Extortion in California is considered a serious crime and it can be charged as either a misdemeanor or a felony. A Los Angeles extortion attorney will review the facts of your case with you, advise you of the options available to you and help you craft your defense.

Los Angeles Extortion Defense Lawyers

Extortion (also known as blackmail) is the use of force or threats to make someone give you things (or to influence a public official’s formal duties).  There are a wide variety of extortion-related charges in California, some of which have harsher penalties than others, but all of which are life-changing.  Serious crimes have serious consequences. 

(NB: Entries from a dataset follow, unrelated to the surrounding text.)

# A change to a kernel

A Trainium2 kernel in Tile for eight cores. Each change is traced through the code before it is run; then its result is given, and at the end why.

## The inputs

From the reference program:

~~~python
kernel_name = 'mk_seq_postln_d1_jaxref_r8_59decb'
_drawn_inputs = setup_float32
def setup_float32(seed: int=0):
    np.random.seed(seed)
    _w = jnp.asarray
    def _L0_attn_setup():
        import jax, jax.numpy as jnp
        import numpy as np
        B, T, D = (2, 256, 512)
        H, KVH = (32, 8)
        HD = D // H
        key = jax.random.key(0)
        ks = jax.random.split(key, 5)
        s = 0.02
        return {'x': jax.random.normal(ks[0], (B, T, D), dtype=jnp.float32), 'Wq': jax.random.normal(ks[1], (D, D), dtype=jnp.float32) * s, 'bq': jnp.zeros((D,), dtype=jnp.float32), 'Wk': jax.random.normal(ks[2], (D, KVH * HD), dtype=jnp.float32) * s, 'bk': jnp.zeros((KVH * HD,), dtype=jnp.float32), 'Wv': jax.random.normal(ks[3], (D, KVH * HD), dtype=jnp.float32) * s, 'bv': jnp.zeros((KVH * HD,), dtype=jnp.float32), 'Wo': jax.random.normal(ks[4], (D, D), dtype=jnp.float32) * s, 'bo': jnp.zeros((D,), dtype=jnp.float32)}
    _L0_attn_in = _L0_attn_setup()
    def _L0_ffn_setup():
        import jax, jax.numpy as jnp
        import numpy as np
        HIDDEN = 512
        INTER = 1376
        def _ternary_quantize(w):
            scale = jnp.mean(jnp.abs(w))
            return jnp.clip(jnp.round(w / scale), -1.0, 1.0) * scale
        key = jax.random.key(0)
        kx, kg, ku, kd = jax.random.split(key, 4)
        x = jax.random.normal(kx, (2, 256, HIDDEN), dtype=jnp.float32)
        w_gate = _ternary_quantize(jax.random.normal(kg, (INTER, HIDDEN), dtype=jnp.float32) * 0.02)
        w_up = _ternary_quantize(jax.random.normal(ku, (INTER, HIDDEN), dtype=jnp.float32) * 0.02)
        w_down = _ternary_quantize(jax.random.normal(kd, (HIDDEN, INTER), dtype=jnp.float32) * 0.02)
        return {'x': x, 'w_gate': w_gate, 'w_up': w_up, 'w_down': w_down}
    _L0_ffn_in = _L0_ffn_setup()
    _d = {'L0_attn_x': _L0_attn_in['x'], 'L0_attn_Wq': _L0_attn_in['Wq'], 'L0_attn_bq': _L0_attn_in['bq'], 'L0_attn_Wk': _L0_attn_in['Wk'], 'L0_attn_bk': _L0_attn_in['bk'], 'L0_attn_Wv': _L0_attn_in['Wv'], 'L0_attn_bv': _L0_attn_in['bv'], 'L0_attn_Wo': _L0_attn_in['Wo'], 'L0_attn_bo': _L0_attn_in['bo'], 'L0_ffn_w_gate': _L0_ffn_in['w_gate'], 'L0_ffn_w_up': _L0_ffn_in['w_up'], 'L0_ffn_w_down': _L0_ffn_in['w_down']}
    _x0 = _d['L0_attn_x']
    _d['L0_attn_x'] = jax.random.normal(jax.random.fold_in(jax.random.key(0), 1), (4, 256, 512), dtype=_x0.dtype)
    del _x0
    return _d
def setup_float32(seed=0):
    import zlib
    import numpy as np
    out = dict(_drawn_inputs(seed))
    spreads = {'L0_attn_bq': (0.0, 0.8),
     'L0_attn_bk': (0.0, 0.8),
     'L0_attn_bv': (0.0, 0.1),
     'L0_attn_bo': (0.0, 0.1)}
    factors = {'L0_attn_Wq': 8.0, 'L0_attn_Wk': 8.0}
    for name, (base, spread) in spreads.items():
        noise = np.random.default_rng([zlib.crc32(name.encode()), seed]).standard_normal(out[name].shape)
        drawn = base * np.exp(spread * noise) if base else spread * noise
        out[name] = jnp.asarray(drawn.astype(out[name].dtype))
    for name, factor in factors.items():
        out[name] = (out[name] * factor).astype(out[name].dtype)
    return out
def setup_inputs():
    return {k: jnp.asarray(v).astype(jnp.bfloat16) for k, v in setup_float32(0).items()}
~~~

If you are under suspicion, it is critical to get an experienced defense attorney on your side. The right lawyer can protect your rights and ensure the best possible outcome.  Every case has its own facts, its own challenges, so a knowledgeable criminal defense attorney is essential to fight an extortion charge.

The Legal Definition

California Penal Code section 518 defines extortion as the use of force or threats to compel someone to give you their money, their property, or sexual favors, or to influence a public official’s official actsOne does not have to threaten violence to commit extortion.

  Threatening to reveal compromising or embarrassing private information also qualifies.  One does not have to follow through on their threats.  What matters is that the victim does the act because of the perceived threat and that the threat was the main reason the act happened

Examples of extortion include:

  • Threatening to falsely accuse a health inspector of a crime unless they give a passing grade to a restaurant.
  • Collecting a cash payment from a homeowner after threatening to set fire to the house.
  • Promising to not show nude photographs of someone to their family in exchange for sexual favors.
  • Threatening to report a person’s real illegal activity unless they sign a rental agreement.
  • An employer sending a letter which threatens to withhold a future pay raise to an employee unless they keep quiet about witnessing fraud.

Los Angeles extortion lawyers

Types of Extortion

In California, there are three different types of parties capable of committing extortion: public officials, gangs, and private individuals.

  1. Public Officials – Extortion by a public official means using one’s position as a public official to illegally take something from someone by force or threats.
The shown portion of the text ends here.